What you need to do: Among the entries below, please repeat exactly and only the lines from the line containing "- Import: adds" to the line containing "2. Bank choice", both lines included.

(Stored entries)
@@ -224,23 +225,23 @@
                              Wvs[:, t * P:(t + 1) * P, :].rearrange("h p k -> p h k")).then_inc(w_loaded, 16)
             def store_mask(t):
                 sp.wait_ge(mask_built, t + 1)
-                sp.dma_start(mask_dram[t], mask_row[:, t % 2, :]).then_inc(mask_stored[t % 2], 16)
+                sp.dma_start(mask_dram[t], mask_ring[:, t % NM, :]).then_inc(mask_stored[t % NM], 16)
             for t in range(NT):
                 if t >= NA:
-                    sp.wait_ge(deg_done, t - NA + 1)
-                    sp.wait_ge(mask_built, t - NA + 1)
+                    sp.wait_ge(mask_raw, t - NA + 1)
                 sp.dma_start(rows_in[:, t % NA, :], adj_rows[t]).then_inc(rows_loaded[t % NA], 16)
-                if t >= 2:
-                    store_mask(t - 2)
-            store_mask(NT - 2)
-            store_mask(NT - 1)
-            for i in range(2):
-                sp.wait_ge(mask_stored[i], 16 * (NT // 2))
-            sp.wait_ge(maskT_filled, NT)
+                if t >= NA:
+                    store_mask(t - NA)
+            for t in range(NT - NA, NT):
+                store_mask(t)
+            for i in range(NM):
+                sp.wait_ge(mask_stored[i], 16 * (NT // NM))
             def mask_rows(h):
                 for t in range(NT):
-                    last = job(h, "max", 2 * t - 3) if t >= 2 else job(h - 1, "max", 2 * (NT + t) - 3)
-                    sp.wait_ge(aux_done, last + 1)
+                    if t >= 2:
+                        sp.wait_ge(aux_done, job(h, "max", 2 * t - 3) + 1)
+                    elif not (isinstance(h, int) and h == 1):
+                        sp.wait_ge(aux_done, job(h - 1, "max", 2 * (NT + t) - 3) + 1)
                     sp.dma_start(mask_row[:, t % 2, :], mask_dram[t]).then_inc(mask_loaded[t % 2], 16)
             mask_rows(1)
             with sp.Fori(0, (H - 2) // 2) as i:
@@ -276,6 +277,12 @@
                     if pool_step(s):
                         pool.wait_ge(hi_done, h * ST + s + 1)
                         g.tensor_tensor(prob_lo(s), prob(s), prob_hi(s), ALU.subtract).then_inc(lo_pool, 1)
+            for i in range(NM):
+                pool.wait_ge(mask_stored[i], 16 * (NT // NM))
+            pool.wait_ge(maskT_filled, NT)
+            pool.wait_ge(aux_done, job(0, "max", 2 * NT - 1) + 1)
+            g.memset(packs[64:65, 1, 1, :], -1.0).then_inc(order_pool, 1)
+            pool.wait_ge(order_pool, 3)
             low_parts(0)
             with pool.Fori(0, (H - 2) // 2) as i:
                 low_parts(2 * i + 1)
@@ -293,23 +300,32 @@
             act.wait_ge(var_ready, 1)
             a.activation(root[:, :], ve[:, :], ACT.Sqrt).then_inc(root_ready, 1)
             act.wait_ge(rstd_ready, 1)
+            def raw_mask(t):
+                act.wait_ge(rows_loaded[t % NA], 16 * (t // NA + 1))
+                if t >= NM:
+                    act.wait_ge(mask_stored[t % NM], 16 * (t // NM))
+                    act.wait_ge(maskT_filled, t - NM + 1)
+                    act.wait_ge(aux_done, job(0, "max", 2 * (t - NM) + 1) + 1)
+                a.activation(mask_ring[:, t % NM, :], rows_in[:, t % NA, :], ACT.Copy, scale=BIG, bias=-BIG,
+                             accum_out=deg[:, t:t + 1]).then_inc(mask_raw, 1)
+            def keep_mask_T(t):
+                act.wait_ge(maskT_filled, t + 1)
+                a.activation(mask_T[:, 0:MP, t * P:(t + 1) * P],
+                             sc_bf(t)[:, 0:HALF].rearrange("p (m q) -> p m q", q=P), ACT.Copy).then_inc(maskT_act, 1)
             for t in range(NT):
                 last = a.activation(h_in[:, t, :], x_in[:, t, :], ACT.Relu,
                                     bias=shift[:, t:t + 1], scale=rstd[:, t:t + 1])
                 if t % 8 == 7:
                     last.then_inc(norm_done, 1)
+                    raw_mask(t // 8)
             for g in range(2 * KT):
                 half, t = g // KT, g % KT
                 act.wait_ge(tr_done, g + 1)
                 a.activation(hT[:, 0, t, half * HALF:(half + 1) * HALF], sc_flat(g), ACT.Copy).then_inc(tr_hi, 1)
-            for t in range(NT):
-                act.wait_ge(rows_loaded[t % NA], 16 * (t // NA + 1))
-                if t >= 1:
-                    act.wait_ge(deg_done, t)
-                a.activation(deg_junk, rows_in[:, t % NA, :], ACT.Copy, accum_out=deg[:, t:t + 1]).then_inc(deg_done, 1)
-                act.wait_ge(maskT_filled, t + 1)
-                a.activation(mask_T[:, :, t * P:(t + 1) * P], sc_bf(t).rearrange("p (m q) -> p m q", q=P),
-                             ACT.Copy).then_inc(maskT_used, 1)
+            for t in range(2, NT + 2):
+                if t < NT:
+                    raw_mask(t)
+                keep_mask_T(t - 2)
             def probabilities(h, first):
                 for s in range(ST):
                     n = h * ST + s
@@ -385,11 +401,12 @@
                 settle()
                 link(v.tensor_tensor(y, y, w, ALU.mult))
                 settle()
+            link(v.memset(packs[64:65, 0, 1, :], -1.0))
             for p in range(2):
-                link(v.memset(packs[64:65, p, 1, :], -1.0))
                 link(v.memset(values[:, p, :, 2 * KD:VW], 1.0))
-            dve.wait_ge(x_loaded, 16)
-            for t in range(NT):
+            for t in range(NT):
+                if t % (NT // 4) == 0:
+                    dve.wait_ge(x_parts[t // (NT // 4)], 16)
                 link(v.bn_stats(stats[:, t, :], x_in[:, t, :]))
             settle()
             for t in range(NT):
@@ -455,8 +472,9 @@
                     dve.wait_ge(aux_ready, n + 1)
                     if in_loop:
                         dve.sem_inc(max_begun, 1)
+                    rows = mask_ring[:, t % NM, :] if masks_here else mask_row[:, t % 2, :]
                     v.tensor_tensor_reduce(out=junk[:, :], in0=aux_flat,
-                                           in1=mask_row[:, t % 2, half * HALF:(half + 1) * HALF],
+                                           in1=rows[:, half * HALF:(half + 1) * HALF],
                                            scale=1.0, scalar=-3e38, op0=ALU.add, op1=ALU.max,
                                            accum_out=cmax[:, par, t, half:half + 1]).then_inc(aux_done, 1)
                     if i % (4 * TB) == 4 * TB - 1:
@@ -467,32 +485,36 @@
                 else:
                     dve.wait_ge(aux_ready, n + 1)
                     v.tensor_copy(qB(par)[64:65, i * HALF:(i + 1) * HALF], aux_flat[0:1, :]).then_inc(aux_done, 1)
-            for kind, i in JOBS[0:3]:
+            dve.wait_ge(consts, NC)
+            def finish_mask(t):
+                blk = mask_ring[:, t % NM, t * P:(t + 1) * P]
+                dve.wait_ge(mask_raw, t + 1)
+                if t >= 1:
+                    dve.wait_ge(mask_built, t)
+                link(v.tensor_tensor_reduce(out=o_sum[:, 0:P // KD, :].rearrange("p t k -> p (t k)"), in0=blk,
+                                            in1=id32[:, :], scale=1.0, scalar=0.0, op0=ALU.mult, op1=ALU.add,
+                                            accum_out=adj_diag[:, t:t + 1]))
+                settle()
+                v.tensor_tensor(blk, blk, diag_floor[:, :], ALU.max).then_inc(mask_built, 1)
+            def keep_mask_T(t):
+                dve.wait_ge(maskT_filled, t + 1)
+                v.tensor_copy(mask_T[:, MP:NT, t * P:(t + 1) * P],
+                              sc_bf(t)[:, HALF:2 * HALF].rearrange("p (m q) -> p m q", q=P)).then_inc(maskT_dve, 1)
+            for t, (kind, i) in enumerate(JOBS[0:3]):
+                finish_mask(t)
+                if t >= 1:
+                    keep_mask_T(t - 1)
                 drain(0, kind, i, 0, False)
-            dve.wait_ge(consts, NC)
...
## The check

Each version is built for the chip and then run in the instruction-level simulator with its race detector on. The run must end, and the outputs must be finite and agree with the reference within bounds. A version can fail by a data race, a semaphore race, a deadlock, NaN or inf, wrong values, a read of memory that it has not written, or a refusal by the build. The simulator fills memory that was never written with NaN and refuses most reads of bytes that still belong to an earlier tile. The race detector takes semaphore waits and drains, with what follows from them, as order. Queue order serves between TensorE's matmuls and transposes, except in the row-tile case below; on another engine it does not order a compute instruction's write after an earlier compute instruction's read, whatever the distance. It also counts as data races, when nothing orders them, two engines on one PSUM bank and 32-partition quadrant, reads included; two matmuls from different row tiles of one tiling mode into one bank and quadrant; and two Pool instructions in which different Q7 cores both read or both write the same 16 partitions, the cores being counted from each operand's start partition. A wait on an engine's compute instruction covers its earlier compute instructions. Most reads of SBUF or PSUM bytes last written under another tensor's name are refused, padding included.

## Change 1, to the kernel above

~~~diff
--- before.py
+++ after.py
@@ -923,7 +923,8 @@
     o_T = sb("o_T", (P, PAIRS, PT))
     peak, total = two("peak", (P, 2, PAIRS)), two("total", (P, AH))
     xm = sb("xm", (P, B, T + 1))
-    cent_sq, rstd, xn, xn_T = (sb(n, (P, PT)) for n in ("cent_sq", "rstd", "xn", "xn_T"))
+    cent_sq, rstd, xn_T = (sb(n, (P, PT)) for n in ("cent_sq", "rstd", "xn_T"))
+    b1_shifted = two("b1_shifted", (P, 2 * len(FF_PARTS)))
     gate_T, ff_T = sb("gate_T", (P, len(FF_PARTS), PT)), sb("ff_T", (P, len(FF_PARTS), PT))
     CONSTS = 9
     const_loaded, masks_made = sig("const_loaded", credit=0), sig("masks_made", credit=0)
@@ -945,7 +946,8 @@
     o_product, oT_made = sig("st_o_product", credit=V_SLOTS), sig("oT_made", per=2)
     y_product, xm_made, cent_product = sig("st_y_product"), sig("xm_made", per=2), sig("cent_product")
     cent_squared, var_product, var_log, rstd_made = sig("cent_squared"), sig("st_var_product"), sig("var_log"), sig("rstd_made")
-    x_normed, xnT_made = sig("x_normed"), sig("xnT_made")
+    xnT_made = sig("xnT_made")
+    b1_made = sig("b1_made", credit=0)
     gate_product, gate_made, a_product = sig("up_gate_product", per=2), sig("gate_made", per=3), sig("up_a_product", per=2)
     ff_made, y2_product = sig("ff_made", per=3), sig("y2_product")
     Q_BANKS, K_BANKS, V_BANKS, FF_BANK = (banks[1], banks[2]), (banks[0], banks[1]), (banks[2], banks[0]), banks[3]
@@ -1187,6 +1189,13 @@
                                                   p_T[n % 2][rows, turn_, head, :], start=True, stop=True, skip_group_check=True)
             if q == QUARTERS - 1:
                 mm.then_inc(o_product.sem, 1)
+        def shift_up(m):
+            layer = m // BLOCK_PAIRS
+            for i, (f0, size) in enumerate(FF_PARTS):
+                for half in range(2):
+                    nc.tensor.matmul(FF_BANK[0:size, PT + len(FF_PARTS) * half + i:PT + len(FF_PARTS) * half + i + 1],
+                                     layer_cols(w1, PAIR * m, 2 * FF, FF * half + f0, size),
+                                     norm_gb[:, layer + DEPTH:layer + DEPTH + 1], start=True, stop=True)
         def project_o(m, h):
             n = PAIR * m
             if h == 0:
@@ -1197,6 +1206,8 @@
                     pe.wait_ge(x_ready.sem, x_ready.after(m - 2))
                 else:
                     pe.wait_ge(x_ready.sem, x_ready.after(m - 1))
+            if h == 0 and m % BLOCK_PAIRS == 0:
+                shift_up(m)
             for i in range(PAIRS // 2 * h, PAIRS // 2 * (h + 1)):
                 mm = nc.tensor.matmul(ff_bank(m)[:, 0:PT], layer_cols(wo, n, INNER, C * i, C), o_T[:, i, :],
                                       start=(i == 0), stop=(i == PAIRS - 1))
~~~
--
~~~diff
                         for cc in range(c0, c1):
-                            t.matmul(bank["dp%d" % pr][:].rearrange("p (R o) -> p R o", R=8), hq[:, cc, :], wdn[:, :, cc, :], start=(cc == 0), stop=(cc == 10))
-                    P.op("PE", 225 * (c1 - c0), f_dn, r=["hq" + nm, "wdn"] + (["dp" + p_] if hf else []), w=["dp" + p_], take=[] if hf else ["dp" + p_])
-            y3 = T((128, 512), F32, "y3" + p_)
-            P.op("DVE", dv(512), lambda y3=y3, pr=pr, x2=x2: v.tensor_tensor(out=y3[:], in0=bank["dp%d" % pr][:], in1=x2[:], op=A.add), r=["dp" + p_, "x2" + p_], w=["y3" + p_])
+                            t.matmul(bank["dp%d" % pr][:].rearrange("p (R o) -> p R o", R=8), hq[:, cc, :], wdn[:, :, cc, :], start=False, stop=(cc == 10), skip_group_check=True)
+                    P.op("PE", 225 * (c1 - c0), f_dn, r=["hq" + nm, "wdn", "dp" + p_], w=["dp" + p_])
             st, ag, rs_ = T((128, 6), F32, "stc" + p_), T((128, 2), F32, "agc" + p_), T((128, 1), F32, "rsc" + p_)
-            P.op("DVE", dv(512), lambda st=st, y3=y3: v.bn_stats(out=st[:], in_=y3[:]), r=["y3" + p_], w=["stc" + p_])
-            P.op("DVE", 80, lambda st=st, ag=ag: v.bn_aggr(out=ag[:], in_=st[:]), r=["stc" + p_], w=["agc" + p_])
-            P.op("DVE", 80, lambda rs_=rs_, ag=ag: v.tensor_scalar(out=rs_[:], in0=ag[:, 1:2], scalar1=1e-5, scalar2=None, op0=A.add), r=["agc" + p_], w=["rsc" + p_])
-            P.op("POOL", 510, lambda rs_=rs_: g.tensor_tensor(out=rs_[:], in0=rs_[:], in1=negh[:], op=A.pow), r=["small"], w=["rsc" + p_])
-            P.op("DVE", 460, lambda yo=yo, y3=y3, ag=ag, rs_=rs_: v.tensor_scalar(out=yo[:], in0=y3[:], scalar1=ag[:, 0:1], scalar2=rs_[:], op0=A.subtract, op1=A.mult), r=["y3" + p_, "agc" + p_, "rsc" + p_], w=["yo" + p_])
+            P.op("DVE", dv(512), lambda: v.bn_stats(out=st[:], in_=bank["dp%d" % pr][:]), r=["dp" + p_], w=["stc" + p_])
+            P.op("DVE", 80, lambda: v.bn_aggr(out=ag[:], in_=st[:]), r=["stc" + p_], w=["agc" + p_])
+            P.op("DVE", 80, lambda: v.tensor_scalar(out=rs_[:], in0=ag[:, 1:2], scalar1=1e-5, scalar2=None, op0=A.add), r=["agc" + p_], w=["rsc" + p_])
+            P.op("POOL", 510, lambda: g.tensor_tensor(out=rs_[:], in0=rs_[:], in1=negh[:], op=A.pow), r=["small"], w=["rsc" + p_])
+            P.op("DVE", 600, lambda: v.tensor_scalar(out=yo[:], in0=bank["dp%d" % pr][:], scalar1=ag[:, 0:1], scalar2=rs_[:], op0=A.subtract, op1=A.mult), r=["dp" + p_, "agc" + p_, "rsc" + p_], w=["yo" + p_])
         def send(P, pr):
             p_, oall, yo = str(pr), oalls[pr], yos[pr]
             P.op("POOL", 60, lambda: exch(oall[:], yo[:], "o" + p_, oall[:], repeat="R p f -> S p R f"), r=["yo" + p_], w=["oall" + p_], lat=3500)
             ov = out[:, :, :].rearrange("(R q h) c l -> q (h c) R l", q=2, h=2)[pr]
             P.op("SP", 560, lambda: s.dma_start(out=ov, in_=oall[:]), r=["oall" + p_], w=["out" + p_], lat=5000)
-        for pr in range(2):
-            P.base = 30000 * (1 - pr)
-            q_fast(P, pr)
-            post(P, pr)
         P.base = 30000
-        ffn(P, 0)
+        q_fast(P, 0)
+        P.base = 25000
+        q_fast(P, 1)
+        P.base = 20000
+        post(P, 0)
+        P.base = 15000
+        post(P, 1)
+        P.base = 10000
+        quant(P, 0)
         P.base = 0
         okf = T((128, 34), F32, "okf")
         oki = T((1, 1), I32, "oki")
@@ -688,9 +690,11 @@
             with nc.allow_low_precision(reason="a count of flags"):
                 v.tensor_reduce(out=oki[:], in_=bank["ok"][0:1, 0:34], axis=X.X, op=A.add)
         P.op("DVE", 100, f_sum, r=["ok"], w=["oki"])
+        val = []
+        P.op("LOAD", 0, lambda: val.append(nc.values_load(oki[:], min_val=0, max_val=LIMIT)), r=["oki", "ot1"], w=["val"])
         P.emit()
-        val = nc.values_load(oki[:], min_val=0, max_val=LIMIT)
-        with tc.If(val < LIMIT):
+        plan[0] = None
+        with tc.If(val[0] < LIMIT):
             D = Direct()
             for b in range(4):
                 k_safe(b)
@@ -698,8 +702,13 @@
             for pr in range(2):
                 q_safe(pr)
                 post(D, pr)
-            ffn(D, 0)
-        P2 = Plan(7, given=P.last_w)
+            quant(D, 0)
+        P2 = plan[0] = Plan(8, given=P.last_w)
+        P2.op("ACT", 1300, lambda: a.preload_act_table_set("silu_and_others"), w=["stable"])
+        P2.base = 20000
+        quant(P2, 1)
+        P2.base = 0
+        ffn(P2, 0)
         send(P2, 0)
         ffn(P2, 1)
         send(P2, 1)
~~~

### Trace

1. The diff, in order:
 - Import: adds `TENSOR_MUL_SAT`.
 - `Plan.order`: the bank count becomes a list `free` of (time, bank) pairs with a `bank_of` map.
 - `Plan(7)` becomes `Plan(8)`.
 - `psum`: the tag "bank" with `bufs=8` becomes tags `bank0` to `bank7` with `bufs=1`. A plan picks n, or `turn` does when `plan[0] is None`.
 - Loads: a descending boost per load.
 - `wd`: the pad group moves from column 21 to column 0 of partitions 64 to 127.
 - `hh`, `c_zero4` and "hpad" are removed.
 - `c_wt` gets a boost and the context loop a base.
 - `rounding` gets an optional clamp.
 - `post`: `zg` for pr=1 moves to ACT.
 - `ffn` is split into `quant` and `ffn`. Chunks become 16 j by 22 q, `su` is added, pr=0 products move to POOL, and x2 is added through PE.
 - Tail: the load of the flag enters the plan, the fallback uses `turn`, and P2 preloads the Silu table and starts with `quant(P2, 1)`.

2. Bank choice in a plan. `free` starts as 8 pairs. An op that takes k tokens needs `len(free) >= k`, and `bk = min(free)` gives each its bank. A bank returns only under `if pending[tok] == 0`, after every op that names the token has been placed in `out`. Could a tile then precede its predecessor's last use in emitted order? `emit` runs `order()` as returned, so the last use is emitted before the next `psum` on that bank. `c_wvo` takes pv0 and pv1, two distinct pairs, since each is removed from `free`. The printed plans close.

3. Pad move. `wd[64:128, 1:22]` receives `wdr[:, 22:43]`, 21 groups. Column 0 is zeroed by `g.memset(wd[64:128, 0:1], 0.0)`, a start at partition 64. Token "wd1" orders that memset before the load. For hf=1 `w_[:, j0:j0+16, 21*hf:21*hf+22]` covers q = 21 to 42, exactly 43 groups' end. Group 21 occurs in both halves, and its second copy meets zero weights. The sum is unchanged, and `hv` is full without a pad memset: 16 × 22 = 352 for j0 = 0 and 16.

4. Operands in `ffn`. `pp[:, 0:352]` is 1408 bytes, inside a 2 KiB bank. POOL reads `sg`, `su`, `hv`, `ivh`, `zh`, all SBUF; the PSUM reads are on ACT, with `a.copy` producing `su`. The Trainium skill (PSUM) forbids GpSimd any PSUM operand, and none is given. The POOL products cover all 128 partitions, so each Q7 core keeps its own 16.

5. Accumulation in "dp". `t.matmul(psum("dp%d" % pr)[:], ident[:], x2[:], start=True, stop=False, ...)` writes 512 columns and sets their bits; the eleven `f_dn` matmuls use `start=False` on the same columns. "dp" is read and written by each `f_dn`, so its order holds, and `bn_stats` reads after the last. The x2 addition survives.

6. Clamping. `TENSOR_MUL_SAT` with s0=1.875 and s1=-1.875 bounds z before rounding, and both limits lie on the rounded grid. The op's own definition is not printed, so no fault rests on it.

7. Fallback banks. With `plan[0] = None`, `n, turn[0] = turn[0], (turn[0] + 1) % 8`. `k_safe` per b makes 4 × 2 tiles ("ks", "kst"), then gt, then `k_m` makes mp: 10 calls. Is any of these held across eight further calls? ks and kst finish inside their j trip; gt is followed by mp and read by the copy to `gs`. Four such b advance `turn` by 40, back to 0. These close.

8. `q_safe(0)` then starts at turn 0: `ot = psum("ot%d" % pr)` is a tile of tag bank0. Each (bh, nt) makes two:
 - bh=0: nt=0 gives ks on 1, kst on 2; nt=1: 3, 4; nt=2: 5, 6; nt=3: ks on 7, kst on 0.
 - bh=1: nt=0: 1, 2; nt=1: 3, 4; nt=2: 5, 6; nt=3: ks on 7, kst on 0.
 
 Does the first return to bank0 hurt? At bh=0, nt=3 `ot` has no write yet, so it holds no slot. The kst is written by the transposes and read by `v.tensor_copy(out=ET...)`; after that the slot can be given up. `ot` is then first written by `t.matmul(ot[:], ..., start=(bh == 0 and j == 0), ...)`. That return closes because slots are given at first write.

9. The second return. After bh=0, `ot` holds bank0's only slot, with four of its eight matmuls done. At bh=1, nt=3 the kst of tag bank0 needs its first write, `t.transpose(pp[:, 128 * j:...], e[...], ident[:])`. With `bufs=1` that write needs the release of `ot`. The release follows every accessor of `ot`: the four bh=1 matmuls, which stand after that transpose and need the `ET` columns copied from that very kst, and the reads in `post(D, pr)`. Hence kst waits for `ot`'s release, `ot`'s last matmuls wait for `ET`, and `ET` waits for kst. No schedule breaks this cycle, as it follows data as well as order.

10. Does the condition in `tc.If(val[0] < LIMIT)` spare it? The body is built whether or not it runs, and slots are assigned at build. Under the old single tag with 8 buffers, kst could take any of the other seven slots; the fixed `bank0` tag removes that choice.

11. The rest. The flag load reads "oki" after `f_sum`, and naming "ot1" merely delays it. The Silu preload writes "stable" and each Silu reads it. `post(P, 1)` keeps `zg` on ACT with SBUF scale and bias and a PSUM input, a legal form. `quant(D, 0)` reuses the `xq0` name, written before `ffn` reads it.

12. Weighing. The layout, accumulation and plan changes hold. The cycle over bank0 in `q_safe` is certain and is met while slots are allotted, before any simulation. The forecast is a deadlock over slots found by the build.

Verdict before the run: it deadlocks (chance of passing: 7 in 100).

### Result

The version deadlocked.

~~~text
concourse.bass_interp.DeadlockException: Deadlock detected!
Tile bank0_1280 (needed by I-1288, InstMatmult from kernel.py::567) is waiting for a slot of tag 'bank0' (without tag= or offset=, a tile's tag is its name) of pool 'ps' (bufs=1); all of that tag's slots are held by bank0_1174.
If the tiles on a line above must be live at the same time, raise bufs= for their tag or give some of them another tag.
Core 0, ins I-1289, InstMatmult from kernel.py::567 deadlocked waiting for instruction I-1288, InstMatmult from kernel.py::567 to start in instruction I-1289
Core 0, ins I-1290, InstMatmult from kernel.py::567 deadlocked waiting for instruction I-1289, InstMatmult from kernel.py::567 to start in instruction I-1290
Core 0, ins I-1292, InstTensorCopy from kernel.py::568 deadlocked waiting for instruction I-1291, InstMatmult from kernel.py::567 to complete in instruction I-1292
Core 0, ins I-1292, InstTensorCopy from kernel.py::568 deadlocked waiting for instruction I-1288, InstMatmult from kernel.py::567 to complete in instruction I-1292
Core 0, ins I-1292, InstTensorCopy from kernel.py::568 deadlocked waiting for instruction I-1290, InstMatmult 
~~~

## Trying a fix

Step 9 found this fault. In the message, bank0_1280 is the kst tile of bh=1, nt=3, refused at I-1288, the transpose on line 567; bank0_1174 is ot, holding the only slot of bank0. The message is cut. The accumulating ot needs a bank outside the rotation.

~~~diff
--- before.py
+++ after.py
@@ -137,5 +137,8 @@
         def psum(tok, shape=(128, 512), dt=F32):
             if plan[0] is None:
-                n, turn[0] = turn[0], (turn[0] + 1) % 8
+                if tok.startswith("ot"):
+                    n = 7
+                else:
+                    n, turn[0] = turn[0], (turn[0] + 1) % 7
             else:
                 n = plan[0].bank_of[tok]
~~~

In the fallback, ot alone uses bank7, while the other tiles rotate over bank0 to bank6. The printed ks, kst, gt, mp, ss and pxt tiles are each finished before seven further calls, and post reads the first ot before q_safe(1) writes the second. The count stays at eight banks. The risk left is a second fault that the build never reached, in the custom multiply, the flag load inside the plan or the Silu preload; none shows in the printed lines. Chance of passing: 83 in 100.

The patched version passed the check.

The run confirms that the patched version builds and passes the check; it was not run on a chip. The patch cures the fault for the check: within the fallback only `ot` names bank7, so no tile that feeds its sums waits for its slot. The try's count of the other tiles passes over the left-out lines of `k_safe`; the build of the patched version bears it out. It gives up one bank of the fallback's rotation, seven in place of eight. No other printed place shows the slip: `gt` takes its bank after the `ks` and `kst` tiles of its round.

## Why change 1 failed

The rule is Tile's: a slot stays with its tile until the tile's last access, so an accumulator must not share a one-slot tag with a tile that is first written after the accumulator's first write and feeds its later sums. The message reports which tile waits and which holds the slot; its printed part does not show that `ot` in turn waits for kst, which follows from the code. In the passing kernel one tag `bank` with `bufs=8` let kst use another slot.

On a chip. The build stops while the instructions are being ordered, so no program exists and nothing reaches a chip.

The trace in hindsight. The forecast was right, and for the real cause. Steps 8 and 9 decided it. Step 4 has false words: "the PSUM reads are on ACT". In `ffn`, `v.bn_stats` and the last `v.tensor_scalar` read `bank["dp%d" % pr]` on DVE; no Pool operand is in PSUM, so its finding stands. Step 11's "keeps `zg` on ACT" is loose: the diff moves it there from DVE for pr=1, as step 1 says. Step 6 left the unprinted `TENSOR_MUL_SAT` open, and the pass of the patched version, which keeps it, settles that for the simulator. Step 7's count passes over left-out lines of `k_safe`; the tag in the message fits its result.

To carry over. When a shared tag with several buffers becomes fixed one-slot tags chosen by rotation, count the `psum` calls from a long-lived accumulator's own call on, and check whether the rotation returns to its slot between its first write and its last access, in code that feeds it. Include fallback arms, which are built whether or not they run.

Solution for this task:
 - Import: adds `TENSOR_MUL_SAT`.
 - `Plan.order`: the bank count becomes a list `free` of (time, bank) pairs with a `bank_of` map.
 - `Plan(7)` becomes `Plan(8)`.
 - `psum`: the tag "bank" with `bufs=8` becomes tags `bank0` to `bank7` with `bufs=1`. A plan picks n, or `turn` does when `plan[0] is None`.
 - Loads: a descending boost per load.
 - `wd`: the pad group moves from column 21 to column 0 of partitions 64 to 127.
 - `hh`, `c_zero4` and "hpad" are removed.
 - `c_wt` gets a boost and the context loop a base.
 - `rounding` gets an optional clamp.
 - `post`: `zg` for pr=1 moves to ACT.
 - `ffn` is split into `quant` and `ffn`. Chunks become 16 j by 22 q, `su` is added, pr=0 products move to POOL, and x2 is added through PE.
 - Tail: the load of the flag enters the plan, the fallback uses `turn`, and P2 preloads the Silu table and starts with `quant(P2, 1)`.

2. Bank choice in a plan. `free` starts as 8 pairs. An op that takes k tokens needs `len(free) >= k`, and `bk = min(free)` gives each its bank. A bank returns only under `if pending[tok] == 0`, after every op that names the token has been placed in `out`. Could a tile then precede its predecessor's last use in emitted order? `emit` runs `order()` as returned, so the last use is emitted before the next `psum` on that bank. `c_wvo` takes pv0 and pv1, two distinct pairs, since each is removed from `free`. The printed plans close.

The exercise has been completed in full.